#### [Supplied material]
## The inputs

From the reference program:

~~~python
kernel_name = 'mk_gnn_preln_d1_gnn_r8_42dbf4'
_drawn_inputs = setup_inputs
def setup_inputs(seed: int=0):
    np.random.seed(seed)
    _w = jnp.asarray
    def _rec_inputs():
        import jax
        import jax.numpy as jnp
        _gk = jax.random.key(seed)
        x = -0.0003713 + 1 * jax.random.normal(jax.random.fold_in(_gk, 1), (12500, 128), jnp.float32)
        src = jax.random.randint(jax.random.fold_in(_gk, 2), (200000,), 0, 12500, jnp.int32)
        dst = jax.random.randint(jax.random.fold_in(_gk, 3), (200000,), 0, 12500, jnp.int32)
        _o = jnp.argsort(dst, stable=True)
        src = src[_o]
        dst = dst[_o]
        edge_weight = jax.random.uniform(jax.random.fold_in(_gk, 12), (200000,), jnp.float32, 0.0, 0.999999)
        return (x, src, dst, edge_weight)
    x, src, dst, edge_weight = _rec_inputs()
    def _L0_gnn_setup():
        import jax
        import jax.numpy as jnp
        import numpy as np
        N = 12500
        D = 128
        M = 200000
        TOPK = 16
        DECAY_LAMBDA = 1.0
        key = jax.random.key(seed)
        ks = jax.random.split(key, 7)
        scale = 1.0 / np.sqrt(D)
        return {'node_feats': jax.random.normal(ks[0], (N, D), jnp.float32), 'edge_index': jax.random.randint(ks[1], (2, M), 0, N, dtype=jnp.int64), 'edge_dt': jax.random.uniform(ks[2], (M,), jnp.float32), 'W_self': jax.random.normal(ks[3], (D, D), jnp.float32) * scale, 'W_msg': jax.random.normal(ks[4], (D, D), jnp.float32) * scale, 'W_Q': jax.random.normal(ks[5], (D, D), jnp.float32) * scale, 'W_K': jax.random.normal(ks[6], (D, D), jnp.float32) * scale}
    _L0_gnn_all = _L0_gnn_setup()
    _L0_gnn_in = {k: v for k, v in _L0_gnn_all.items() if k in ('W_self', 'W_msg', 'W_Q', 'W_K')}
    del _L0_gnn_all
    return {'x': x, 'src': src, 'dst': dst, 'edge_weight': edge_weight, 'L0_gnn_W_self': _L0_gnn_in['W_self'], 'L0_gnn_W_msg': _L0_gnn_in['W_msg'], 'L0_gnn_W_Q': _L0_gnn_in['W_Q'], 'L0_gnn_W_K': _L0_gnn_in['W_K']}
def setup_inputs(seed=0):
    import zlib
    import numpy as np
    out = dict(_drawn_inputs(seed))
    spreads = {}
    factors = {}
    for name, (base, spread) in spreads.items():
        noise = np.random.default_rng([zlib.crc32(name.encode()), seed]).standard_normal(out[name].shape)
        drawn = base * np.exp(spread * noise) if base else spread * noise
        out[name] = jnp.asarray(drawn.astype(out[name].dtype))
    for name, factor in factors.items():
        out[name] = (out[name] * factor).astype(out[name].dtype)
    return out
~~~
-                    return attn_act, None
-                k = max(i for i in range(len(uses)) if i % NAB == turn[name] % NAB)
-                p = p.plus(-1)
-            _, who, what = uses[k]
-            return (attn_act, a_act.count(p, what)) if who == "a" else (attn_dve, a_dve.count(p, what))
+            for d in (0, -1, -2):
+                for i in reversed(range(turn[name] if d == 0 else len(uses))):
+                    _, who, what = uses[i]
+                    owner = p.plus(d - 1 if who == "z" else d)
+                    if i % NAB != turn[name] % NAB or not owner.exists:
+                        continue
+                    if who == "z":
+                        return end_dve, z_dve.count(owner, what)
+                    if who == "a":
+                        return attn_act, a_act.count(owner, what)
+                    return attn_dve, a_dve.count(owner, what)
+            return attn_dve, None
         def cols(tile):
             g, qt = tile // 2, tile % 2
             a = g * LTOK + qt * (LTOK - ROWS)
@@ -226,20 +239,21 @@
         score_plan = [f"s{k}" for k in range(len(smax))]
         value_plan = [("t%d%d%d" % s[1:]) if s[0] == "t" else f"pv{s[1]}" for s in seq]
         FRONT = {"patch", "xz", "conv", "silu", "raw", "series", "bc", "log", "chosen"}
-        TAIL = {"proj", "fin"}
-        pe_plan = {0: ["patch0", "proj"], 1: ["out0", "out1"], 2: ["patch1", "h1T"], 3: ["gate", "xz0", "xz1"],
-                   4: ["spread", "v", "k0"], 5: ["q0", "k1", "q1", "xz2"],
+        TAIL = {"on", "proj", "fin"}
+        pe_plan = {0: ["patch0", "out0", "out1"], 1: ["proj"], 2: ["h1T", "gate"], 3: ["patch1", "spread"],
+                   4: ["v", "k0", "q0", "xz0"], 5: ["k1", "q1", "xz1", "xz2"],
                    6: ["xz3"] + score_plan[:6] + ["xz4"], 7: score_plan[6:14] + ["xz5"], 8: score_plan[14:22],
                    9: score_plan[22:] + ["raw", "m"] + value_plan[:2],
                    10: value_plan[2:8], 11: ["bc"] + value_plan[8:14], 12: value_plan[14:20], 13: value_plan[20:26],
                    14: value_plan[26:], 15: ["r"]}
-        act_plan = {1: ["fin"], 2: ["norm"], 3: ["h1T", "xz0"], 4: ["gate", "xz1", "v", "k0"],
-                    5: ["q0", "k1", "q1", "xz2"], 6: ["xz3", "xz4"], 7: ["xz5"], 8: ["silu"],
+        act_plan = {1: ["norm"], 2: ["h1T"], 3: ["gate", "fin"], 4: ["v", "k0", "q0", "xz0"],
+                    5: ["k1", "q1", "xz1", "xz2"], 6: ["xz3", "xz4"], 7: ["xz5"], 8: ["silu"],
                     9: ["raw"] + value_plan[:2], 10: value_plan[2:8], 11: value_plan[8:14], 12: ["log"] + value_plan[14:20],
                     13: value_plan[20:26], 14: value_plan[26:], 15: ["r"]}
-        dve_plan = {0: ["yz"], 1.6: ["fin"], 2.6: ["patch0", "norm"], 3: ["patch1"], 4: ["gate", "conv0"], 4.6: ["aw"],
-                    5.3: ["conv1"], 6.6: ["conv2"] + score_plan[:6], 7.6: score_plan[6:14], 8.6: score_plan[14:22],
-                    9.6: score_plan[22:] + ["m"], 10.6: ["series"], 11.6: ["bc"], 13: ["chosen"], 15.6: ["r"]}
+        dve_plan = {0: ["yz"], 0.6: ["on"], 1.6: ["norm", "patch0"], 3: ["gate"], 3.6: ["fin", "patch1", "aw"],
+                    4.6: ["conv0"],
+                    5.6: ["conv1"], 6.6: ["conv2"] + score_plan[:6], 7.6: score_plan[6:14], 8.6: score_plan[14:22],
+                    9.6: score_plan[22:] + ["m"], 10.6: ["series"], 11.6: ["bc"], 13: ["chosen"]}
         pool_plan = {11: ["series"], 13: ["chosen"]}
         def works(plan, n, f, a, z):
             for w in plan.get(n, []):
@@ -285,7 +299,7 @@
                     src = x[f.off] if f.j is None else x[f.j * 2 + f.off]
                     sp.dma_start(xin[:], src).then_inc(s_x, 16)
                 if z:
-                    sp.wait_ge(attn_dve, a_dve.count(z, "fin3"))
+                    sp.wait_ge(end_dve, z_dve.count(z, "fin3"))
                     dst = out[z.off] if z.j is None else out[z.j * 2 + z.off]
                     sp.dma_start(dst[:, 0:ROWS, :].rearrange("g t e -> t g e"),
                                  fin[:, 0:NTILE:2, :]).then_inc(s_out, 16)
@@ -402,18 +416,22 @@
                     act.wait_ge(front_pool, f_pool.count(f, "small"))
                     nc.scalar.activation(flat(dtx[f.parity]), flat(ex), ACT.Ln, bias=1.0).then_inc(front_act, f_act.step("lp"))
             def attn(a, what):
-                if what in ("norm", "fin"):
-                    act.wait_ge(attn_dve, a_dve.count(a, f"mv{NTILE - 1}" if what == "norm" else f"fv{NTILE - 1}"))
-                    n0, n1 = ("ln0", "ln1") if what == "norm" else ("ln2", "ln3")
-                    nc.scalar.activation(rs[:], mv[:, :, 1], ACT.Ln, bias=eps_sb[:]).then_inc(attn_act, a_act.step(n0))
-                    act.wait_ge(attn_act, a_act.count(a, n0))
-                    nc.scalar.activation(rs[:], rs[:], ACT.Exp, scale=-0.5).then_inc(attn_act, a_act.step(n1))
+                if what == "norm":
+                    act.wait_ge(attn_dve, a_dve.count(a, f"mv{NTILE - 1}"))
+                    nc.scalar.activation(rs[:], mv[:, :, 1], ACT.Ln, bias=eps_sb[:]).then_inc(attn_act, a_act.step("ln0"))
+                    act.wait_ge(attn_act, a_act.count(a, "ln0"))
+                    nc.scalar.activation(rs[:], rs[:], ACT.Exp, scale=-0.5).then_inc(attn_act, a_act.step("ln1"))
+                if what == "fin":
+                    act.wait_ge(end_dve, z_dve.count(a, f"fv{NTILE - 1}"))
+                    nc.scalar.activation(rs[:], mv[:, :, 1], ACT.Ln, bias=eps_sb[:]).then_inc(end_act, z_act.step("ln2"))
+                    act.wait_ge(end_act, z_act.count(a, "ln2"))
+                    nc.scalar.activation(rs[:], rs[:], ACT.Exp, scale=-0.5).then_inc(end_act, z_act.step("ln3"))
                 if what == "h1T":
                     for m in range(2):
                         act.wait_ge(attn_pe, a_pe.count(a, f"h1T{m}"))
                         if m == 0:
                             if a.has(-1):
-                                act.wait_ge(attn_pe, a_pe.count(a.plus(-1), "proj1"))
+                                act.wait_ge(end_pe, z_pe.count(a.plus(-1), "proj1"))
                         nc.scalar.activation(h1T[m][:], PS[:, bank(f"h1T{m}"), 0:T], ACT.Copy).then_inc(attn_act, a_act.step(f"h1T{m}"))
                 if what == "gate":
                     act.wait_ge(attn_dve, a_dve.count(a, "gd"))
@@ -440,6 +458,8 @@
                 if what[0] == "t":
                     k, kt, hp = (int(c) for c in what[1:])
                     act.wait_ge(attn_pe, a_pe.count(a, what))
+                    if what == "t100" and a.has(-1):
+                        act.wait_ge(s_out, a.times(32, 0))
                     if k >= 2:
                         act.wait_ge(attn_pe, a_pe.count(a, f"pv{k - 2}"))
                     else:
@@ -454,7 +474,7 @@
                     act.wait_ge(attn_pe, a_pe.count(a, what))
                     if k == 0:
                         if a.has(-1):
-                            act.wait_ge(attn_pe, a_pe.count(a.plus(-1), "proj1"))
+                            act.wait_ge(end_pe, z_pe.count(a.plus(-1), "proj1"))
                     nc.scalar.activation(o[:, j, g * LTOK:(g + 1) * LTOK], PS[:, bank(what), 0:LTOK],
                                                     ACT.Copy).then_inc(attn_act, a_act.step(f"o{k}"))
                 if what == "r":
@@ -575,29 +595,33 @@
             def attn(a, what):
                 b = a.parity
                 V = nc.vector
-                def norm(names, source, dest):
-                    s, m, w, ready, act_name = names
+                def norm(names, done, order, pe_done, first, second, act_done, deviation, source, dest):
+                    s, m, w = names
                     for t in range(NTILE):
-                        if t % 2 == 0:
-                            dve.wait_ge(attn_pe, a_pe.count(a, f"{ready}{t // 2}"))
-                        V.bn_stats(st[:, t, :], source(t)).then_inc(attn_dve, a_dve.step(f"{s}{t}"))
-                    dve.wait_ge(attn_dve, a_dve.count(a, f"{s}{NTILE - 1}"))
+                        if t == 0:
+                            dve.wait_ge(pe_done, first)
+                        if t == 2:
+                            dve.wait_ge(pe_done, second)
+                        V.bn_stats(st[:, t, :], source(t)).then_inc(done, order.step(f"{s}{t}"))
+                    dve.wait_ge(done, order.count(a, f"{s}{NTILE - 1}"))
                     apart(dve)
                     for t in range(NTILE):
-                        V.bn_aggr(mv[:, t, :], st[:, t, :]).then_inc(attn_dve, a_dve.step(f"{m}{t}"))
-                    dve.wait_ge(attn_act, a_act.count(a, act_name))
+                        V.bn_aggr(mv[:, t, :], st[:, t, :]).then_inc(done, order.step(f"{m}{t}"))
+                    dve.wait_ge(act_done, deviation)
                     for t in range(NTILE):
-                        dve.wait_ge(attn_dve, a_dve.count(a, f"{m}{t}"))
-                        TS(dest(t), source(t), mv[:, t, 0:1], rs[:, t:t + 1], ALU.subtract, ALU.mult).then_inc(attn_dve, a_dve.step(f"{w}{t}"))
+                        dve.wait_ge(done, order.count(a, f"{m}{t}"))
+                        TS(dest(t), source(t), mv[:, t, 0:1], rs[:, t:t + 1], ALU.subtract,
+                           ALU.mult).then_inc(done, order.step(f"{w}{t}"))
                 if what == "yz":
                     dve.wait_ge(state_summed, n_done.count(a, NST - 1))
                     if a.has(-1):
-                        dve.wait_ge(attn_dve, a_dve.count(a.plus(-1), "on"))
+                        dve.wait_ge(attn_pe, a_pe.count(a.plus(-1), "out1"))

#### [Exercise objective]
Return every line of the entries above that the string "base" appears in.

#### [Answer area]
    for name, (base, spread) in spreads.items():
        drawn = base * np.exp(spread * noise) if base else spread * noise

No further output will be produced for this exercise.